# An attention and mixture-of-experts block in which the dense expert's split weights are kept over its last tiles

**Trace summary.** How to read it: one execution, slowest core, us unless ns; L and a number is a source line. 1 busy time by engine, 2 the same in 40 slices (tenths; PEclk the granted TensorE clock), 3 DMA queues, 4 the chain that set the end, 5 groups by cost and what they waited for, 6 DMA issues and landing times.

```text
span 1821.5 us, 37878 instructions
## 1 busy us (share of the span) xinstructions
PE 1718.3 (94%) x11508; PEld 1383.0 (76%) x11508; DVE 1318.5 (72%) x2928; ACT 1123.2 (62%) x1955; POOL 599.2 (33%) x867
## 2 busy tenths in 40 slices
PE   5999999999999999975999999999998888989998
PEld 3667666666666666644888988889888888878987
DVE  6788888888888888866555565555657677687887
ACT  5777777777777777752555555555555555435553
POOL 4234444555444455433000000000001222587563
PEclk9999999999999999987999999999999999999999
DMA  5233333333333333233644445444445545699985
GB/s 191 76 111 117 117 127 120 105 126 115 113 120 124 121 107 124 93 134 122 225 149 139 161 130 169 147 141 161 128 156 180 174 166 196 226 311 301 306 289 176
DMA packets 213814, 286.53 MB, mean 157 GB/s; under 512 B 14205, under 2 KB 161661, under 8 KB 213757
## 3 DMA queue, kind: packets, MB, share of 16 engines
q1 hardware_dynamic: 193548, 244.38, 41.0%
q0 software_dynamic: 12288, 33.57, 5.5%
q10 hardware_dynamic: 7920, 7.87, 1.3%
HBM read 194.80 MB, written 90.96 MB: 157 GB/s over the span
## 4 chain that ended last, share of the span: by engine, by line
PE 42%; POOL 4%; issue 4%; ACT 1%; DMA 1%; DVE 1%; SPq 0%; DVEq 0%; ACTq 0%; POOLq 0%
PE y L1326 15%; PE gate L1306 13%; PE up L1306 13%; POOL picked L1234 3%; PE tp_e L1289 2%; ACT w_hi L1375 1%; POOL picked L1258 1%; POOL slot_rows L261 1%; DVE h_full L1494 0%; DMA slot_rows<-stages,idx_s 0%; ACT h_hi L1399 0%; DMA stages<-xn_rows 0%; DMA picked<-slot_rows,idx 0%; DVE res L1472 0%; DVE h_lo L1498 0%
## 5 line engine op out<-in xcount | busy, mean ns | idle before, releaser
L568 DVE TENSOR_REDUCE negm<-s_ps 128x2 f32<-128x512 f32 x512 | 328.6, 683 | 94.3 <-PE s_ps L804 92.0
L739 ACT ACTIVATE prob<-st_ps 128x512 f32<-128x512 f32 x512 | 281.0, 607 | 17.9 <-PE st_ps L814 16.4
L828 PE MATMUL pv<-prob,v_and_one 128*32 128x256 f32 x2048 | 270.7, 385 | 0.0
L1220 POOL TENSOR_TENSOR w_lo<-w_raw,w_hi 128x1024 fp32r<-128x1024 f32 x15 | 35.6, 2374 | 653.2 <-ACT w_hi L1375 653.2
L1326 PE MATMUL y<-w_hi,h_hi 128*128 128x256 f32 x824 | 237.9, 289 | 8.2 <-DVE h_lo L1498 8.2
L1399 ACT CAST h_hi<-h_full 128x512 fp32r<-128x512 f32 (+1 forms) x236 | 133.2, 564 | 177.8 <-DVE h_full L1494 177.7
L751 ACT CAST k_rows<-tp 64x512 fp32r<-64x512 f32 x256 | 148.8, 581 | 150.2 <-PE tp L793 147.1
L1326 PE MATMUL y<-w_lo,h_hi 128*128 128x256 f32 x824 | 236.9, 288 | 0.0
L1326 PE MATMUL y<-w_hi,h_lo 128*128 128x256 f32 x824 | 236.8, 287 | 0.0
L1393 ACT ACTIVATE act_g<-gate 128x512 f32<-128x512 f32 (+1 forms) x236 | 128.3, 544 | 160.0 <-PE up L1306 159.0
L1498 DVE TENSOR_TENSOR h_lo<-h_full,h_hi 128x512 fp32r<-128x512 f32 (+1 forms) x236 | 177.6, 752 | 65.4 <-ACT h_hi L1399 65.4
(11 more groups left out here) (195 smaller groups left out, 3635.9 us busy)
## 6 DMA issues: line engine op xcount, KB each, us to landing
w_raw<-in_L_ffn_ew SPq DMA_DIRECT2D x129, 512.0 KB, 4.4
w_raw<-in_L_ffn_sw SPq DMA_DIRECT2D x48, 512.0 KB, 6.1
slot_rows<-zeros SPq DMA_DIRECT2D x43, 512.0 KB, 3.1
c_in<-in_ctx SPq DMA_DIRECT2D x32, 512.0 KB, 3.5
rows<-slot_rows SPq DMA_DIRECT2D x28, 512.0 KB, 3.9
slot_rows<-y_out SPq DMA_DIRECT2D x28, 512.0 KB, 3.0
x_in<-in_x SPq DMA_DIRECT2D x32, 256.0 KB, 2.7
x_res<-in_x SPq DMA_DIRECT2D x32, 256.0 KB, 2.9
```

▬▬▬▬▬▬▬▬▬▬

Working from the material above, reproduce it in full and unchanged.

▶ [Result of the exercise]
# An attention and mixture-of-experts block in which the dense expert's split weights are kept over its last tiles

**Trace summary.** How to read it: one execution, slowest core, us unless ns; L and a number is a source line. 1 busy time by engine, 2 the same in 40 slices (tenths; PEclk the granted TensorE clock), 3 DMA queues, 4 the chain that set the end, 5 groups by cost and what they waited for, 6 DMA issues and landing times.

```text
span 1821.5 us, 37878 instructions
## 1 busy us (share of the span) xinstructions
PE 1718.3 (94%) x11508; PEld 1383.0 (76%) x11508; DVE 1318.5 (72%) x2928; ACT 1123.2 (62%) x1955; POOL 599.2 (33%) x867
## 2 busy tenths in 40 slices
PE   5999999999999999975999999999998888989998
PEld 3667666666666666644888988889888888878987
DVE  6788888888888888866555565555657677687887
ACT  5777777777777777752555555555555555435553
POOL 4234444555444455433000000000001222587563
PEclk9999999999999999987999999999999999999999
DMA  5233333333333333233644445444445545699985
GB/s 191 76 111 117 117 127 120 105 126 115 113 120 124 121 107 124 93 134 122 225 149 139 161 130 169 147 141 161 128 156 180 174 166 196 226 311 301 306 289 176
DMA packets 213814, 286.53 MB, mean 157 GB/s; under 512 B 14205, under 2 KB 161661, under 8 KB 213757
## 3 DMA queue, kind: packets, MB, share of 16 engines
q1 hardware_dynamic: 193548, 244.38, 41.0%
q0 software_dynamic: 12288, 33.57, 5.5%
q10 hardware_dynamic: 7920, 7.87, 1.3%
HBM read 194.80 MB, written 90.96 MB: 157 GB/s over the span
## 4 chain that ended last, share of the span: by engine, by line
PE 42%; POOL 4%; issue 4%; ACT 1%; DMA 1%; DVE 1%; SPq 0%; DVEq 0%; ACTq 0%; POOLq 0%
PE y L1326 15%; PE gate L1306 13%; PE up L1306 13%; POOL picked L1234 3%; PE tp_e L1289 2%; ACT w_hi L1375 1%; POOL picked L1258 1%; POOL slot_rows L261 1%; DVE h_full L1494 0%; DMA slot_rows<-stages,idx_s 0%; ACT h_hi L1399 0%; DMA stages<-xn_rows 0%; DMA picked<-slot_rows,idx 0%; DVE res L1472 0%; DVE h_lo L1498 0%
## 5 line engine op out<-in xcount | busy, mean ns | idle before, releaser
L568 DVE TENSOR_REDUCE negm<-s_ps 128x2 f32<-128x512 f32 x512 | 328.6, 683 | 94.3 <-PE s_ps L804 92.0
L739 ACT ACTIVATE prob<-st_ps 128x512 f32<-128x512 f32 x512 | 281.0, 607 | 17.9 <-PE st_ps L814 16.4
L828 PE MATMUL pv<-prob,v_and_one 128*32 128x256 f32 x2048 | 270.7, 385 | 0.0
L1220 POOL TENSOR_TENSOR w_lo<-w_raw,w_hi 128x1024 fp32r<-128x1024 f32 x15 | 35.6, 2374 | 653.2 <-ACT w_hi L1375 653.2
L1326 PE MATMUL y<-w_hi,h_hi 128*128 128x256 f32 x824 | 237.9, 289 | 8.2 <-DVE h_lo L1498 8.2
L1399 ACT CAST h_hi<-h_full 128x512 fp32r<-128x512 f32 (+1 forms) x236 | 133.2, 564 | 177.8 <-DVE h_full L1494 177.7
L751 ACT CAST k_rows<-tp 64x512 fp32r<-64x512 f32 x256 | 148.8, 581 | 150.2 <-PE tp L793 147.1
L1326 PE MATMUL y<-w_lo,h_hi 128*128 128x256 f32 x824 | 236.9, 288 | 0.0
L1326 PE MATMUL y<-w_hi,h_lo 128*128 128x256 f32 x824 | 236.8, 287 | 0.0
L1393 ACT ACTIVATE act_g<-gate 128x512 f32<-128x512 f32 (+1 forms) x236 | 128.3, 544 | 160.0 <-PE up L1306 159.0
L1498 DVE TENSOR_TENSOR h_lo<-h_full,h_hi 128x512 fp32r<-128x512 f32 (+1 forms) x236 | 177.6, 752 | 65.4 <-ACT h_hi L1399 65.4
(11 more groups left out here) (195 smaller groups left out, 3635.9 us busy)
## 6 DMA issues: line engine op xcount, KB each, us to landing
w_raw<-in_L_ffn_ew SPq DMA_DIRECT2D x129, 512.0 KB, 4.4
w_raw<-in_L_ffn_sw SPq DMA_DIRECT2D x48, 512.0 KB, 6.1
slot_rows<-zeros SPq DMA_DIRECT2D x43, 512.0 KB, 3.1
c_in<-in_ctx SPq DMA_DIRECT2D x32, 512.0 KB, 3.5
rows<-slot_rows SPq DMA_DIRECT2D x28, 512.0 KB, 3.9
slot_rows<-y_out SPq DMA_DIRECT2D x28, 512.0 KB, 3.0
x_in<-in_x SPq DMA_DIRECT2D x32, 256.0 KB, 2.7
x_res<-in_x SPq DMA_DIRECT2D x32, 256.0 KB, 2.9
```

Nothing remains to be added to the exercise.